Через несколько часов мы катили по шоссе в том самом «вольво», который нашел для нас отец Боба. Колеса! Свобода! Я была рада за Боба. Почти до самого мыса мы ехали практически молча. Мотель оказался паршивым сараем, но в нашем номере были большая кровать и древний кондиционер, который грохотал всю ночь, но все же поддерживал прохладу. Покрасочные работы занимали три часа в день, так что мы старались вставать пораньше, чтобы успеть закончить к полудню, после чего отправлялись на пляж, где и проводили остаток дня. Я обнаружила, что близость моря действует успокаивающе. Мало-помалу я свыклась с тем, что происшедшее – реальность. Острое ощущение беды слегка притупилось. Но чувство потери было огромным. Потом пришло осознание: это уже второй близкий мне человек, решивший добровольно уйти из жизни. Да, смерть Хэнкока заставила меня наконец взглянуть в лицо суровой правде: Карли больше никогда не вернется в мою жизнь. И так же, как тогда, я снова постоянно задавала себе вопрос: почему я не смогла его спасти? Боб был прав: самоубийство – это наказание для тех, кто остался жить. А потому смерть Хэнкока казалась не только ужасным предательством, но и горем, которое теперь нависало надо мной. С Бобом я все это обсуждала лишь в дозированных количествах, потому что не хотела дать ему почувствовать, насколько я была привязана к Хэнкоку. Впрочем, как я вскоре обнаружила, Боб это понял давным-давно.

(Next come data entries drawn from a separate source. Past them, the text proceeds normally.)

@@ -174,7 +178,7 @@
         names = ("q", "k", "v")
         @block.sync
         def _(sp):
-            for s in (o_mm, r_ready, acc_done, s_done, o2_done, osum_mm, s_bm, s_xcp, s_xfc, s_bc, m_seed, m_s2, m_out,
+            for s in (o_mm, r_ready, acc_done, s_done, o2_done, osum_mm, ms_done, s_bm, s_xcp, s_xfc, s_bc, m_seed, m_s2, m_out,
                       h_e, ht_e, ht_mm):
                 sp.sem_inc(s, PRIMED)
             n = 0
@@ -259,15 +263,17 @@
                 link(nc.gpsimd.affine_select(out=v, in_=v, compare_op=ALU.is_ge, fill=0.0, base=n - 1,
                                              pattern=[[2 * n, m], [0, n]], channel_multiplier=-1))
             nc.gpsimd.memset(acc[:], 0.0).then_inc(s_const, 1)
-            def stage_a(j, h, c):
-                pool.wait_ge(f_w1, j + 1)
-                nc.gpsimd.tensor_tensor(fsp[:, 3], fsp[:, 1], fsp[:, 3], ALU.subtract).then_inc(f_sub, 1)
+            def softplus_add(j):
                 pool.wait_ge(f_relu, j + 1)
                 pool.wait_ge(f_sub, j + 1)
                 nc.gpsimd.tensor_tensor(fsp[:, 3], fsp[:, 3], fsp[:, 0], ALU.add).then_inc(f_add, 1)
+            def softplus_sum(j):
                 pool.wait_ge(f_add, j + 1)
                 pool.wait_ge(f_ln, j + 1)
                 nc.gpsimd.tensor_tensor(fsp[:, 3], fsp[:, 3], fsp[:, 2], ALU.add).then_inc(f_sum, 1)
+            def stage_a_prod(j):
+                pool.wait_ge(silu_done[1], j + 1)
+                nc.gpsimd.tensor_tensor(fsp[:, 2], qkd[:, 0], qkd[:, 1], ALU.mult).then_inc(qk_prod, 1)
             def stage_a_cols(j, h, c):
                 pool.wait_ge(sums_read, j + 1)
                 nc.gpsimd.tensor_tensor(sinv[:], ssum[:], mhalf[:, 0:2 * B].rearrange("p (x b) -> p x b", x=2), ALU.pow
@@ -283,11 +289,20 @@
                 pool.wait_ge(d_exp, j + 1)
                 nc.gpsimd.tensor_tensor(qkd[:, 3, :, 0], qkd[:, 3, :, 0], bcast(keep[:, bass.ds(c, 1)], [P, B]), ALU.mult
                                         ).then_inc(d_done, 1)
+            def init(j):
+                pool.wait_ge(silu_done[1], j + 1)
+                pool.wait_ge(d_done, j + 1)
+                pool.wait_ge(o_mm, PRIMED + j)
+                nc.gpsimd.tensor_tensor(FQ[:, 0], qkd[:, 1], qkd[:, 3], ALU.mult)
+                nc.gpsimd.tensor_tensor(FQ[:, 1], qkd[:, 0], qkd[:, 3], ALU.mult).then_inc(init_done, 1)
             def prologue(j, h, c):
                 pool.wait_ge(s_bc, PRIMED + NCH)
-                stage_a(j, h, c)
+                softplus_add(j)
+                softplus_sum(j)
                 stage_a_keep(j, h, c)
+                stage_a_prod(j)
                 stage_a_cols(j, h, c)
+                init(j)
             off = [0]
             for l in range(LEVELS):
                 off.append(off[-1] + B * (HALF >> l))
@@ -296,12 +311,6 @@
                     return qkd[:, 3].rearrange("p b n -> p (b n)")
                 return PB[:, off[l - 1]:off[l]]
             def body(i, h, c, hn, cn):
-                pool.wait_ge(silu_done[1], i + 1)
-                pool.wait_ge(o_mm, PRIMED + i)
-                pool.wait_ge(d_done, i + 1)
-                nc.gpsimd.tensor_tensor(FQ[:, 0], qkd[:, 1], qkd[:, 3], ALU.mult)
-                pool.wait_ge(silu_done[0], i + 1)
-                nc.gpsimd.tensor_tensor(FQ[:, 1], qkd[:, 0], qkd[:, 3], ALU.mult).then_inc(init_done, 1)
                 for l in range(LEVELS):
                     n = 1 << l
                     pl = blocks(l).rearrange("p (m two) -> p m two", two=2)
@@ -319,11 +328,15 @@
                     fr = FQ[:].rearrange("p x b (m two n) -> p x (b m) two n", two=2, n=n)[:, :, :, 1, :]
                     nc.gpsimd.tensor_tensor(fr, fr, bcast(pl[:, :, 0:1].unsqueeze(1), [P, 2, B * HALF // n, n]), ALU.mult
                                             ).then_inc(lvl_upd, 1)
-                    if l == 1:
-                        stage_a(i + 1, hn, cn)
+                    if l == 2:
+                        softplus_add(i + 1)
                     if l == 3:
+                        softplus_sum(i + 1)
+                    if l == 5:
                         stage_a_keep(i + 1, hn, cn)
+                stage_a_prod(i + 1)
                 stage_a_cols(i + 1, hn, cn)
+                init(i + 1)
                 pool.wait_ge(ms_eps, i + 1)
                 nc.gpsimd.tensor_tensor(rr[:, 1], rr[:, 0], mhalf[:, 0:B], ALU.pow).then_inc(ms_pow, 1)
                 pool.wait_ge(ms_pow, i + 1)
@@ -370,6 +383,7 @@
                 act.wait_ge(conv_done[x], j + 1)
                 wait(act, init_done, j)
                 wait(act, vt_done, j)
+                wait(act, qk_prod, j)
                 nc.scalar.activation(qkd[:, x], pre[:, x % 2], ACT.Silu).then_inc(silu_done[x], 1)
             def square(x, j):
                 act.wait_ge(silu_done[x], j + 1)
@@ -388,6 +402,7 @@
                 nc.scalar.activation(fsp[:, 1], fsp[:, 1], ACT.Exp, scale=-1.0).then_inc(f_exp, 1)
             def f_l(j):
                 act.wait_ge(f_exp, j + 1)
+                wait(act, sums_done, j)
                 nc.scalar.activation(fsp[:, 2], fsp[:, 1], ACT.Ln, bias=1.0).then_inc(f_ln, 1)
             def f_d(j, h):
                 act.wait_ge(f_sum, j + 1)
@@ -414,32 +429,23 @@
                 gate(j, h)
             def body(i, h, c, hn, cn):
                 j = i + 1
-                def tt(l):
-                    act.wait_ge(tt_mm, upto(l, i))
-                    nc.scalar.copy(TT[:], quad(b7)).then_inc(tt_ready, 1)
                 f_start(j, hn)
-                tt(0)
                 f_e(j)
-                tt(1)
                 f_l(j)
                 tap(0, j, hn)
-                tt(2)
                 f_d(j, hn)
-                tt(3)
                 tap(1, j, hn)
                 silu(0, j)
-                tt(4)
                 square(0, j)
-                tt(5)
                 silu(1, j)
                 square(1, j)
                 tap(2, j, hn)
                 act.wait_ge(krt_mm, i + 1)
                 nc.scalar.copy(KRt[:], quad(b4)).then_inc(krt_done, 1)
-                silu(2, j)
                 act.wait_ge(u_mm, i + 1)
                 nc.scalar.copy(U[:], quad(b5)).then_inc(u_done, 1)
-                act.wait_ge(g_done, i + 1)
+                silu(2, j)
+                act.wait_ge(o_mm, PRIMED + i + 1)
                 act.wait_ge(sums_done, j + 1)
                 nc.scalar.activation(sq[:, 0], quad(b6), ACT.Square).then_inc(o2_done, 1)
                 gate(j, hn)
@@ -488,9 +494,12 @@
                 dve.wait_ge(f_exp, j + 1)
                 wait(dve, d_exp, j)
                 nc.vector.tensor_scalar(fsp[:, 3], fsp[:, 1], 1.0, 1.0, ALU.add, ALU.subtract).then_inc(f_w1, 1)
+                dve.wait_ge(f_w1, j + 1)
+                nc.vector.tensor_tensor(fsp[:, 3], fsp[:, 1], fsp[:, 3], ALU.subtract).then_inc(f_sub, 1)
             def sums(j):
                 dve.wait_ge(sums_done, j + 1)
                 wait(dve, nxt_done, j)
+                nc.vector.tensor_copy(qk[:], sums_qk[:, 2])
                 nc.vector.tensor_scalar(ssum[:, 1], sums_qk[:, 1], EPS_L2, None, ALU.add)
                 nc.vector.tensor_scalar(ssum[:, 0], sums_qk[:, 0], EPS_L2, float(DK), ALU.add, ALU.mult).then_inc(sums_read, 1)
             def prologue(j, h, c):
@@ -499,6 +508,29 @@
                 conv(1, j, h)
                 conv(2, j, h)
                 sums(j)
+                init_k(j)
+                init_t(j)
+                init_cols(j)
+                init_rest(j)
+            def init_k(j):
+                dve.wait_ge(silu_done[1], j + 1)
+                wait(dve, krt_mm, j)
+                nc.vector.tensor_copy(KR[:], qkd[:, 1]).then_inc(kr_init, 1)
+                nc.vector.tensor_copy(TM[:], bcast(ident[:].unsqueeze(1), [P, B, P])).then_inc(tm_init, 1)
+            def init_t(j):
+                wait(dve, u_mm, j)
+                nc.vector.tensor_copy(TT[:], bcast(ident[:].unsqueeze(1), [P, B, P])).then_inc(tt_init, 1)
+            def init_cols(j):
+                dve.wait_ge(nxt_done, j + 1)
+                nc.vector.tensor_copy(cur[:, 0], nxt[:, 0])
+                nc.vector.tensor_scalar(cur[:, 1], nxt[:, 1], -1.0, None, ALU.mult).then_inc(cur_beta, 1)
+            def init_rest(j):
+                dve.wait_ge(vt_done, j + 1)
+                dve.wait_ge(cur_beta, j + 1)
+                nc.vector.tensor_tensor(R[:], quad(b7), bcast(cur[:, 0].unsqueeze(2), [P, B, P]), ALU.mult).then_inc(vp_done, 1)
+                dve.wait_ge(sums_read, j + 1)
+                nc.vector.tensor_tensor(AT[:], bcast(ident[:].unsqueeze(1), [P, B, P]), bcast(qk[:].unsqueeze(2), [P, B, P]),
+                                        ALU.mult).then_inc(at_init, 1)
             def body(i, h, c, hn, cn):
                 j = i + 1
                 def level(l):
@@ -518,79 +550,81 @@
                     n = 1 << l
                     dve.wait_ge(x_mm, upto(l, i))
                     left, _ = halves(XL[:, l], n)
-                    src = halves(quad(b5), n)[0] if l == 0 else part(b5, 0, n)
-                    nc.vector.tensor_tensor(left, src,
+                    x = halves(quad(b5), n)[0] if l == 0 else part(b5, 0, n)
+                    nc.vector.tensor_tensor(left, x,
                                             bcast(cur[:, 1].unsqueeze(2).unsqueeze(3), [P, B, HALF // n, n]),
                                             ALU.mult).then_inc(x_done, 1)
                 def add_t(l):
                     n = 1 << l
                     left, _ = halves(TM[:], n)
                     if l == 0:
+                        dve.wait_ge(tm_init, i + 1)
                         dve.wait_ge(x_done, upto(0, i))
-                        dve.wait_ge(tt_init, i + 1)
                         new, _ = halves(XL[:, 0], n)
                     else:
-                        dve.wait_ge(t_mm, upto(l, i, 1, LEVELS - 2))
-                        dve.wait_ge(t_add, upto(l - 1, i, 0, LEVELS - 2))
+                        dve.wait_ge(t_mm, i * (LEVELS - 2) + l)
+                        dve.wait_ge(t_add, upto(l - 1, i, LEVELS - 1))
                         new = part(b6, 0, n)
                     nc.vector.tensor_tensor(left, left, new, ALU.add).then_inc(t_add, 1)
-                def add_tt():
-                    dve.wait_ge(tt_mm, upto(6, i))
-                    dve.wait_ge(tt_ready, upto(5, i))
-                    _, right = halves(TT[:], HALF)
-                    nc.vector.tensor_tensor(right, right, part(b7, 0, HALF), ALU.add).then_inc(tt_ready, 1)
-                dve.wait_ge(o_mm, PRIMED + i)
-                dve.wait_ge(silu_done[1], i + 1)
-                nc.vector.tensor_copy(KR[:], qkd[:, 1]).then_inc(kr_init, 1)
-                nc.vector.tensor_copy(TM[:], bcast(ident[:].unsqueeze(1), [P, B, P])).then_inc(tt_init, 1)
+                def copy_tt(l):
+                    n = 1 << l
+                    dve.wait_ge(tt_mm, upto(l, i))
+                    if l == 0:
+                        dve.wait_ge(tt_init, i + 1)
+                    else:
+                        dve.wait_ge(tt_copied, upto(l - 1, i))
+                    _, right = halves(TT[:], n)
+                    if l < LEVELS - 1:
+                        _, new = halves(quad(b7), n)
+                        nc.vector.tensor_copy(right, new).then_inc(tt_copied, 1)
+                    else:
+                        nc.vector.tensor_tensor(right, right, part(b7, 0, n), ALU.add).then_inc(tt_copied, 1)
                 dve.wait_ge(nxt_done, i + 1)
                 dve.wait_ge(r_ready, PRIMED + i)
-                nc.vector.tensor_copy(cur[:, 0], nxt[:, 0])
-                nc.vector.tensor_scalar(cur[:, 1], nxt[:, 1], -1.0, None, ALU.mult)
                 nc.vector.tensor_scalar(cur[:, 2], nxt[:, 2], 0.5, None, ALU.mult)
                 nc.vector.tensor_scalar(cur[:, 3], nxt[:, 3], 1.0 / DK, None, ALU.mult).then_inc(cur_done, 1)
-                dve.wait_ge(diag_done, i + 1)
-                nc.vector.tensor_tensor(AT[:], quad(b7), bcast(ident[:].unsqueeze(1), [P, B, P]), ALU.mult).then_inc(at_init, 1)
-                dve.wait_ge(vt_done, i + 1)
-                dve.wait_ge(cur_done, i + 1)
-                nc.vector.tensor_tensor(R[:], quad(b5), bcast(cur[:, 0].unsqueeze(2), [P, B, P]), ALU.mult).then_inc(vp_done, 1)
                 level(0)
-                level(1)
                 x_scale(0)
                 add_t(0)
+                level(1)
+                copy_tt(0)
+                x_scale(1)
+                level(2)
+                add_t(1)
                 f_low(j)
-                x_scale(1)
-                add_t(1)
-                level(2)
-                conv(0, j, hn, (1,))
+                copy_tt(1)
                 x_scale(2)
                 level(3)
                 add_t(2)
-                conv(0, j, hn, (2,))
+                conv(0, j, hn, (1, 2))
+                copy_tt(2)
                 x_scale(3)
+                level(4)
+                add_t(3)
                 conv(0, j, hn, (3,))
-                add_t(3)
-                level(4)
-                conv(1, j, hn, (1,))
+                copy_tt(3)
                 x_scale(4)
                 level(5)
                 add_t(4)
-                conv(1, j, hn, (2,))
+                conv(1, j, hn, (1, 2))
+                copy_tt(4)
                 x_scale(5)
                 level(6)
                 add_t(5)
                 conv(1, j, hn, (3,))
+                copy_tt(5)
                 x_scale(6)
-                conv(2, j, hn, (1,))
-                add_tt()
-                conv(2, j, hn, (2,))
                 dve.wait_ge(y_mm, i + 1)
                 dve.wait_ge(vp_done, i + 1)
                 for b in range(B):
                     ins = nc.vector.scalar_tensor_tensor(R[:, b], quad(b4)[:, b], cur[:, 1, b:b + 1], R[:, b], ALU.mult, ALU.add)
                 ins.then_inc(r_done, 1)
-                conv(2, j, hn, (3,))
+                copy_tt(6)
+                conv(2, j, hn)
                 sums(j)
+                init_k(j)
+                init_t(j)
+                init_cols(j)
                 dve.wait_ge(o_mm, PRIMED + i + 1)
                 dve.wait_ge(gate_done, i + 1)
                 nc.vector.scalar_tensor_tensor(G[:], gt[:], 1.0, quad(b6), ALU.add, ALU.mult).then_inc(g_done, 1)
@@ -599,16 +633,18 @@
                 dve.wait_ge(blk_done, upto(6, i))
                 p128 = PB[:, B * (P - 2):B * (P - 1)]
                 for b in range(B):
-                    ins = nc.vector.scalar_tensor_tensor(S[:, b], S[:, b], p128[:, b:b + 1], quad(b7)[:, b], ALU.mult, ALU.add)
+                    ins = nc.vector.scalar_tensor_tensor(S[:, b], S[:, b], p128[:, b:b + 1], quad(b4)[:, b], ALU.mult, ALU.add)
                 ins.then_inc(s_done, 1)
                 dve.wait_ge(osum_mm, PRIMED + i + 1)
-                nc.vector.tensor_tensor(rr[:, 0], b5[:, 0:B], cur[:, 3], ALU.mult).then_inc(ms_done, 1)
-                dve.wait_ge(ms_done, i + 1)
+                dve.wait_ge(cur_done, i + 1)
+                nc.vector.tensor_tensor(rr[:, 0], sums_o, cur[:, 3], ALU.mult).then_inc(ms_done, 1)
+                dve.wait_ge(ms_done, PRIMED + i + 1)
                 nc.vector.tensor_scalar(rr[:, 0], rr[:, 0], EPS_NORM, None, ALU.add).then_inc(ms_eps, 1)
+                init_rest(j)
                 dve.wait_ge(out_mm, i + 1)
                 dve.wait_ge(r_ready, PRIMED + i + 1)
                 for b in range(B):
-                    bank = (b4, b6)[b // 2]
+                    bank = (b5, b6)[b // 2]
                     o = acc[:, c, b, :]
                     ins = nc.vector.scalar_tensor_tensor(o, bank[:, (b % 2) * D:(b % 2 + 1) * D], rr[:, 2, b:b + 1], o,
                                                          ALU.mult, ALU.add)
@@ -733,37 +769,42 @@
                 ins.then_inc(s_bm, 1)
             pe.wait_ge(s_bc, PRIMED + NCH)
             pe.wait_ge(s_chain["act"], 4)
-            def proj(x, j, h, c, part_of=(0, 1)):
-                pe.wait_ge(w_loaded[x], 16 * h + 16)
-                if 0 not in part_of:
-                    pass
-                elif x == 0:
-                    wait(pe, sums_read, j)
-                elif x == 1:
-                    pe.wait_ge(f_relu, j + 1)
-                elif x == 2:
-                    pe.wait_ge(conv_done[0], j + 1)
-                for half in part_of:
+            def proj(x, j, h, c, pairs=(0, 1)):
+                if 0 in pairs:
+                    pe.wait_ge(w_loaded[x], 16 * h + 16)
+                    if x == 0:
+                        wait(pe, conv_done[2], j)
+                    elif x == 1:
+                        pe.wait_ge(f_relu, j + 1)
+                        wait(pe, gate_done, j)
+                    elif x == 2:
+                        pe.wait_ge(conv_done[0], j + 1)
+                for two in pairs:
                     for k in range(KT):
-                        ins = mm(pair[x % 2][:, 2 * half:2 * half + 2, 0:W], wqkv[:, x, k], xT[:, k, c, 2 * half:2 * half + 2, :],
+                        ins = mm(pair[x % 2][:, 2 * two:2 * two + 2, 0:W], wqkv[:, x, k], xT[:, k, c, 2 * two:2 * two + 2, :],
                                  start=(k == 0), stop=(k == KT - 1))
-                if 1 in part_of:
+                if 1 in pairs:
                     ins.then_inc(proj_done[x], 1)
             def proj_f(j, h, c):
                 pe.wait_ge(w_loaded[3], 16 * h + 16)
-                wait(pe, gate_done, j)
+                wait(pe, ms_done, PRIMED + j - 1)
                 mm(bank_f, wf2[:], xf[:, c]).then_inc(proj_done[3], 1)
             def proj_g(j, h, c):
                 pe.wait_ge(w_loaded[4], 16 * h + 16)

– Горевать – это нормально, – сказал он мне однажды вечером, когда мы сидели в закусочной на пляже и ели жареных моллюсков, запивая их пивом «Хейнекен». – Хэнкок очень много для тебя значил. Он был важным человеком в твоей жизни.

– Что ты этим хочешь сказать?

– Что меня не обижает, что ты так расстроена.

– Прости, прости.

– Не нужно извиняться.

– Нужно… я чувствую себя виноватой.

– Почему?

– Потому что я должна была бы заметить.

– Что заметить?

– Что профессор Хэнкок собирается покончить с собой.

– Ты была его студенткой, а не психотерапевтом.

– Не было у него психотерапевта.

– Ты точно знаешь?

– Просто предполагаю. Если бы у него был психотерапевт, Хэнкок сейчас был бы жив.

– Или не был. Множество самоубийц обращается к психиатрам или принимает всякие прописанные им милтауны и дарвоны[49], на которые врачи подсадили мою мать… и посмотри, к чему это привело.

Мне вдруг стало ужасно скверно – я только сейчас вспомнила, что Боб почти всю жизнь имел дело с человеком на грани безумия. А еще мне пришло в голову, что огрызаюсь я не просто так, а потому, что мое восхищение профессором балансировало на грани влюбленности – и Боб, явно это понимая, поступает очень благородно, ни слова об этом не сказав.

– Не думай, я с ним не спала, – выпалила я неожиданно для самой себя. – Я не настолько сошла с ума, знаешь ли.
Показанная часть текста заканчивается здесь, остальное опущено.